You don't get it. I am talking about the Rush Limbaugh conservatives' animosity to clean energy, which makes absolutely no sense from any perspective......continuing to rely on Middle East oil is suicidal. Obviously clean fuel is not happening soon, but it WILL HAPPEN . Jeez, we put a man on the moon in ten years, so don't tell me clean energy couldn't happen. There is simply no WILL to do it. I am not saying that the oil companies are blocking clean energy. I am saying conservatives are on the wrong side of this issue and they should be talking about CONSERVING the environment and the natural resources.
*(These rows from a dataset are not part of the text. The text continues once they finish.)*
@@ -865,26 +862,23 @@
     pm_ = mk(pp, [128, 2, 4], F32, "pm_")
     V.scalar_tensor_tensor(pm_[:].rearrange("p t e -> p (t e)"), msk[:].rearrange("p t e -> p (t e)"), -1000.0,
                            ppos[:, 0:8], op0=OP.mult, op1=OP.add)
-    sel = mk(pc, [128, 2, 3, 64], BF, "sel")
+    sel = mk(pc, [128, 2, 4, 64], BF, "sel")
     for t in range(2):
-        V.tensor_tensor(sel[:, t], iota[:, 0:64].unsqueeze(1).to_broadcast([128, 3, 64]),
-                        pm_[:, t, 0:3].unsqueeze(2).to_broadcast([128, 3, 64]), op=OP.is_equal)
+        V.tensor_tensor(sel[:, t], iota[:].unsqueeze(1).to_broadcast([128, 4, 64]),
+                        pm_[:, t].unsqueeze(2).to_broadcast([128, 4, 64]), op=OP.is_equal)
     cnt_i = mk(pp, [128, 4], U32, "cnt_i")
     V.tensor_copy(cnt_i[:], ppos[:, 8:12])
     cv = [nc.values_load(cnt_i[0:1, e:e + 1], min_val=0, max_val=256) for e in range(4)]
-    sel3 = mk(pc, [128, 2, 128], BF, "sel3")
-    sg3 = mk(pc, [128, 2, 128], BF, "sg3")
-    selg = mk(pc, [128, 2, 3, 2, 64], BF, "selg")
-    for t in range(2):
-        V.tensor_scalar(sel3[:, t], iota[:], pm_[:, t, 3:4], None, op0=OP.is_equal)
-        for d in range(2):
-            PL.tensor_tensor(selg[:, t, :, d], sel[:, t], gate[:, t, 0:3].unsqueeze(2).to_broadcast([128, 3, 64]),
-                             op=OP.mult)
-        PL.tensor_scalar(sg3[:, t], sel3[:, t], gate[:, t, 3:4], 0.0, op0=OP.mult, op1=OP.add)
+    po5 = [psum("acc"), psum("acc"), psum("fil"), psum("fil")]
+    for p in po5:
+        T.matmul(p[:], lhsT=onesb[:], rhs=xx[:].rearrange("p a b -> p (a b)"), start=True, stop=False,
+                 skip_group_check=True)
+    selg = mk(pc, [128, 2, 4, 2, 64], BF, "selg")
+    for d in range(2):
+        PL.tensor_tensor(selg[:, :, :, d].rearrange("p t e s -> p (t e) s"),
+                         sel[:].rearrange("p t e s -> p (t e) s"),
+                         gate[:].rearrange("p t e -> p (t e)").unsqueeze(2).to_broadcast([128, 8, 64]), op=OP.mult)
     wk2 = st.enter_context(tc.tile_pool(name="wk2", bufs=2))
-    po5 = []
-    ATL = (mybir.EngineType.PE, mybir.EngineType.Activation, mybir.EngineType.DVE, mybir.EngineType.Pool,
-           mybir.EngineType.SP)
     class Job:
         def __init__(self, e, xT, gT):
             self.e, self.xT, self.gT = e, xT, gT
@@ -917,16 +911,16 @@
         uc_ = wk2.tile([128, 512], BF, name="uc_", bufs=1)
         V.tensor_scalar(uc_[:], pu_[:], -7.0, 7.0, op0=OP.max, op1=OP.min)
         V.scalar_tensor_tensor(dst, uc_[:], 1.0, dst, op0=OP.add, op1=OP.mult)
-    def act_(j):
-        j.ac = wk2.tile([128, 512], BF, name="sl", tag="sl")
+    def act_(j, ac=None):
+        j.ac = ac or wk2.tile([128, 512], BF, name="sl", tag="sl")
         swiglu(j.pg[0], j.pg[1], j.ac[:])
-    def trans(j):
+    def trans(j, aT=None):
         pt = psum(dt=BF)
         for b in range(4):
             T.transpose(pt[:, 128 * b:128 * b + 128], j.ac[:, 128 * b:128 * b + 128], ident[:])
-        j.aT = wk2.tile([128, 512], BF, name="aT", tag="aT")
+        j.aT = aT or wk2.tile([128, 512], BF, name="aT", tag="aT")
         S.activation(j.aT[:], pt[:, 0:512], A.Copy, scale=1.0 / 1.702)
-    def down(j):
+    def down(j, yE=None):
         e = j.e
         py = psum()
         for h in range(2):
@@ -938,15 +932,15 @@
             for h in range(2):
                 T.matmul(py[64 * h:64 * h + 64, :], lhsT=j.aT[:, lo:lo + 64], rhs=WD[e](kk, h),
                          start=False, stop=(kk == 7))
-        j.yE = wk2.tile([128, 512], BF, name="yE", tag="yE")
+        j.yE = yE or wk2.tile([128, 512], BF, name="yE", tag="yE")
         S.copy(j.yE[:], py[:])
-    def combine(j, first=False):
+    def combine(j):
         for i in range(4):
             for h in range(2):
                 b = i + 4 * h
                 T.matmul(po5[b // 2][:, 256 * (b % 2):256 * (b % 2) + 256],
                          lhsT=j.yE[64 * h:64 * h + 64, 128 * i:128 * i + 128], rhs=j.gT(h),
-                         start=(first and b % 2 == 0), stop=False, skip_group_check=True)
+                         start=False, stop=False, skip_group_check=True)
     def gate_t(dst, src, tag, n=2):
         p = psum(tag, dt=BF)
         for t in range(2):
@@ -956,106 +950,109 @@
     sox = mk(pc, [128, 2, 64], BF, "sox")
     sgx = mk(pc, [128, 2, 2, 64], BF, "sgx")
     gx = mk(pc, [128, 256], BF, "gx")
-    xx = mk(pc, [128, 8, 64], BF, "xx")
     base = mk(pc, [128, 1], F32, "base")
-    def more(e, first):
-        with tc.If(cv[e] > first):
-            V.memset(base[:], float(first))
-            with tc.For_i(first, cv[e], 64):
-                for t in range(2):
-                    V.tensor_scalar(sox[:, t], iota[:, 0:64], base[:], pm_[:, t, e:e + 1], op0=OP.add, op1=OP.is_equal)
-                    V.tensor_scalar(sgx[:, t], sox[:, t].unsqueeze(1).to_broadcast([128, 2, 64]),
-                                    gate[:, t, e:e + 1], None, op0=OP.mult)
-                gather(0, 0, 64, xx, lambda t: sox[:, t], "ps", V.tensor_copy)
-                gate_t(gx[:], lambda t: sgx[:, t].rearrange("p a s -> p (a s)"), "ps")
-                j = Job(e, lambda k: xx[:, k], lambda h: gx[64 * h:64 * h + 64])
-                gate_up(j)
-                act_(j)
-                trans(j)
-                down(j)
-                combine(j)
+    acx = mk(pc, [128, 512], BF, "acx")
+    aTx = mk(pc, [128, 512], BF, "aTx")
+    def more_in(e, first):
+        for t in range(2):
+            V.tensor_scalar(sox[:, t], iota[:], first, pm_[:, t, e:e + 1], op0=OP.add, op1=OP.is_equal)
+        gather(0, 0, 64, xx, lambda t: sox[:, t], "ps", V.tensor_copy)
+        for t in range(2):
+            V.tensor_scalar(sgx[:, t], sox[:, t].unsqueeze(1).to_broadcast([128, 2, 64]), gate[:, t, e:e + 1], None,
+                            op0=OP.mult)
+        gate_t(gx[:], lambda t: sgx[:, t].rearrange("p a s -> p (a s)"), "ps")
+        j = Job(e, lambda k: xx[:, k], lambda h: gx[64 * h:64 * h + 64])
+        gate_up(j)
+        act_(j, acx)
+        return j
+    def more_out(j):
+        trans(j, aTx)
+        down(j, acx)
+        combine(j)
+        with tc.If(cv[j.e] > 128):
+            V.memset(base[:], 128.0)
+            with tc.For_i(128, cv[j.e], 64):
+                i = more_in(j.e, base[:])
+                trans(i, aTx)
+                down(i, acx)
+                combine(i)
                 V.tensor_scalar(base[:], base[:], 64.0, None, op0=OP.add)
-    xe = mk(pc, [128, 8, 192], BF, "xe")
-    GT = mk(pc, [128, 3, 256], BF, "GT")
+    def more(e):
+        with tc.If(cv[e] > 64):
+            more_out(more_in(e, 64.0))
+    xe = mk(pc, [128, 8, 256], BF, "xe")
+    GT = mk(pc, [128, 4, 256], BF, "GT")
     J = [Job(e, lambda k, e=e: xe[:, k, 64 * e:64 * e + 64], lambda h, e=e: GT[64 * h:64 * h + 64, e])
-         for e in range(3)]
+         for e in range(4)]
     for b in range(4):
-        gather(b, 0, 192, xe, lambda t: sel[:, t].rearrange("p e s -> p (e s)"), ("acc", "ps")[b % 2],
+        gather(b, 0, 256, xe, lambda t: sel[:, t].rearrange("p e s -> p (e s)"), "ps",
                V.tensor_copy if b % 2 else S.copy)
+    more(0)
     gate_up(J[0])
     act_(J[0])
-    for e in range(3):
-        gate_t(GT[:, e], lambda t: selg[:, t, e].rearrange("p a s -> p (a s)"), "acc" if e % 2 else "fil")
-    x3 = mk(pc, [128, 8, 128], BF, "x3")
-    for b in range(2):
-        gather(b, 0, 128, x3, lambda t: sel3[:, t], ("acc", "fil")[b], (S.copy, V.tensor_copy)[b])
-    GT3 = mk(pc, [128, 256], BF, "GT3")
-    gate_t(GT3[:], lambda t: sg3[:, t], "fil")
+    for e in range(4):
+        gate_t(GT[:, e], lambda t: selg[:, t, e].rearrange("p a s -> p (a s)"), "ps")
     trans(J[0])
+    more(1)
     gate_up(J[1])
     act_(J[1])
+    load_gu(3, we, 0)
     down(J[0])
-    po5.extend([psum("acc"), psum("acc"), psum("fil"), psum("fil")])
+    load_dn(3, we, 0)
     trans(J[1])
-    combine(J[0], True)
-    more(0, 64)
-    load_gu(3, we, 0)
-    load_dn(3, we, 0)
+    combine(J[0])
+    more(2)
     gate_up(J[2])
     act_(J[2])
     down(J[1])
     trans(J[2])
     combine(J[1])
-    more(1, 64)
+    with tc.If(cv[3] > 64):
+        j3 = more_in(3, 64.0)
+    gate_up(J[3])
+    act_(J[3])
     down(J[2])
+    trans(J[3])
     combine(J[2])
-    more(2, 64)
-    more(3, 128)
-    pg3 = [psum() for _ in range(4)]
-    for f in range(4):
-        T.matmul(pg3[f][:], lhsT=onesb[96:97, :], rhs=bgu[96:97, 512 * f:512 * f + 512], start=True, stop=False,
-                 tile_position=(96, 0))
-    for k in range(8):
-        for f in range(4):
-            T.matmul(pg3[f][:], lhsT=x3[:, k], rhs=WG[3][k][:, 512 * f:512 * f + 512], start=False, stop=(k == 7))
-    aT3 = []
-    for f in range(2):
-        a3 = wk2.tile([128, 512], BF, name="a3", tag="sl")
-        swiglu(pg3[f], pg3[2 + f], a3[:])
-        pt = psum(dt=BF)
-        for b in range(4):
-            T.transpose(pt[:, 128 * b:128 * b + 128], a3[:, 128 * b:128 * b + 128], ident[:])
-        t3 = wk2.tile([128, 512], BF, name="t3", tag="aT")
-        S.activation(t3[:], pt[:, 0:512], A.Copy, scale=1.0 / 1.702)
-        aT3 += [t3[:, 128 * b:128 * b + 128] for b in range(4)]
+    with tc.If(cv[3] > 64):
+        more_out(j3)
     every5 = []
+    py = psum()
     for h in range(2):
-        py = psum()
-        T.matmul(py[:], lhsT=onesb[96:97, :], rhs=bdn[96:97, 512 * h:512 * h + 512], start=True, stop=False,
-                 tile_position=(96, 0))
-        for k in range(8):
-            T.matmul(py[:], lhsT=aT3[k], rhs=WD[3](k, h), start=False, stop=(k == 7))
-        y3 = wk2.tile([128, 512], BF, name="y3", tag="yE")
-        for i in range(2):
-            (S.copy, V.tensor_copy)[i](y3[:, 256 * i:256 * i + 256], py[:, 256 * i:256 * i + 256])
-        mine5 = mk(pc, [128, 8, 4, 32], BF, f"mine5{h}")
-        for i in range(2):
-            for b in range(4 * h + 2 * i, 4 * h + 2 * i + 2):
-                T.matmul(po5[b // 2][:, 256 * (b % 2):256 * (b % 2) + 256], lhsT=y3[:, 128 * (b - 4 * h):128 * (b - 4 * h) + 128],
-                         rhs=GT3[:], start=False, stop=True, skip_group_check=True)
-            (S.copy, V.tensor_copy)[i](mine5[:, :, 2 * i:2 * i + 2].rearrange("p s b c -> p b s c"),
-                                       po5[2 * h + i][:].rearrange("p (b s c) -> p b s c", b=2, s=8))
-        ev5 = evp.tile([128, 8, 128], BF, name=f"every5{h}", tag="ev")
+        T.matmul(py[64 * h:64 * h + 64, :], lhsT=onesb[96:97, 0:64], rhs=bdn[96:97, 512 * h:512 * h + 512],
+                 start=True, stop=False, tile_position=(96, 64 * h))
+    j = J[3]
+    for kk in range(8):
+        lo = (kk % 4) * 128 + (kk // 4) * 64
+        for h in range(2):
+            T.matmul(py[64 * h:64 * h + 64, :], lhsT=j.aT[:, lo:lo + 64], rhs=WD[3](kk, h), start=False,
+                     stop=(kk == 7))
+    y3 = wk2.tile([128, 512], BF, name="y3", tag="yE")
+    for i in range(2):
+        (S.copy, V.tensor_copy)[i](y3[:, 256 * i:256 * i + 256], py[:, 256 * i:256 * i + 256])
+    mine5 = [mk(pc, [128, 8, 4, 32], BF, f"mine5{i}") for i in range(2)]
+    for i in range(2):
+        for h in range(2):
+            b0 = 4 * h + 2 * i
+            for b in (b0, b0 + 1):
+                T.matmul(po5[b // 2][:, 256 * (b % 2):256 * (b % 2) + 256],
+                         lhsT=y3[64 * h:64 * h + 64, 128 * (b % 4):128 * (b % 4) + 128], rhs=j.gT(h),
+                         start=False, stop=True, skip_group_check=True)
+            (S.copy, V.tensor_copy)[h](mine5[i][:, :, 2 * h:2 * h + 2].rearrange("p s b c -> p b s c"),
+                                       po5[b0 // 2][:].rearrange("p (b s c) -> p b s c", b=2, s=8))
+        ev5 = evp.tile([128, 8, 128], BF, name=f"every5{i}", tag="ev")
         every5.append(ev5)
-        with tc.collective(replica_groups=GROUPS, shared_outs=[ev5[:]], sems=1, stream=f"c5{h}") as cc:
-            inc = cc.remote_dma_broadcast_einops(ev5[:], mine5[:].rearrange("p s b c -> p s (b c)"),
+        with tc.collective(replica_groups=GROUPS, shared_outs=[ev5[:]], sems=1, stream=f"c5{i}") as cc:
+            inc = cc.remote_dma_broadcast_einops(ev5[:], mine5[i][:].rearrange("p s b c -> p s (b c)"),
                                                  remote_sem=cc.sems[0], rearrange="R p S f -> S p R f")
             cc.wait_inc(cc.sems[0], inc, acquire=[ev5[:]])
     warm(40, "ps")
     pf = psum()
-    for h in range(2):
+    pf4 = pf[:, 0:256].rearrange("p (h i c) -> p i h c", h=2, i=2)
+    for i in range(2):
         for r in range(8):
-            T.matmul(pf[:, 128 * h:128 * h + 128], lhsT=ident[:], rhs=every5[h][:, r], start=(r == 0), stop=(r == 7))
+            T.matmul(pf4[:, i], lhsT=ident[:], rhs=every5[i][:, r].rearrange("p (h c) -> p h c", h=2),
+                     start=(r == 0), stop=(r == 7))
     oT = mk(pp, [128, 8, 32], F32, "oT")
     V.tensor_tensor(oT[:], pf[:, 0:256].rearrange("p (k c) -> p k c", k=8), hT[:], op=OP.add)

PolishKnight| 4.18.12 @ 12:20PM

I find that metaphor rather interesting: Putting a man on the moon in 10 years.

Indeed, if such a program were created today, it would first decide astronauts and suppliers based upon diversity rather than cost and performance. In addition, Saturn V rockets were massive energy consumers with liquid hydrogen being produced from energy derived from fossil fuels of nuclear. But who knows? Probably the left would insist upon using windmills to make the fuel and that would had a few billion to the cost overrun.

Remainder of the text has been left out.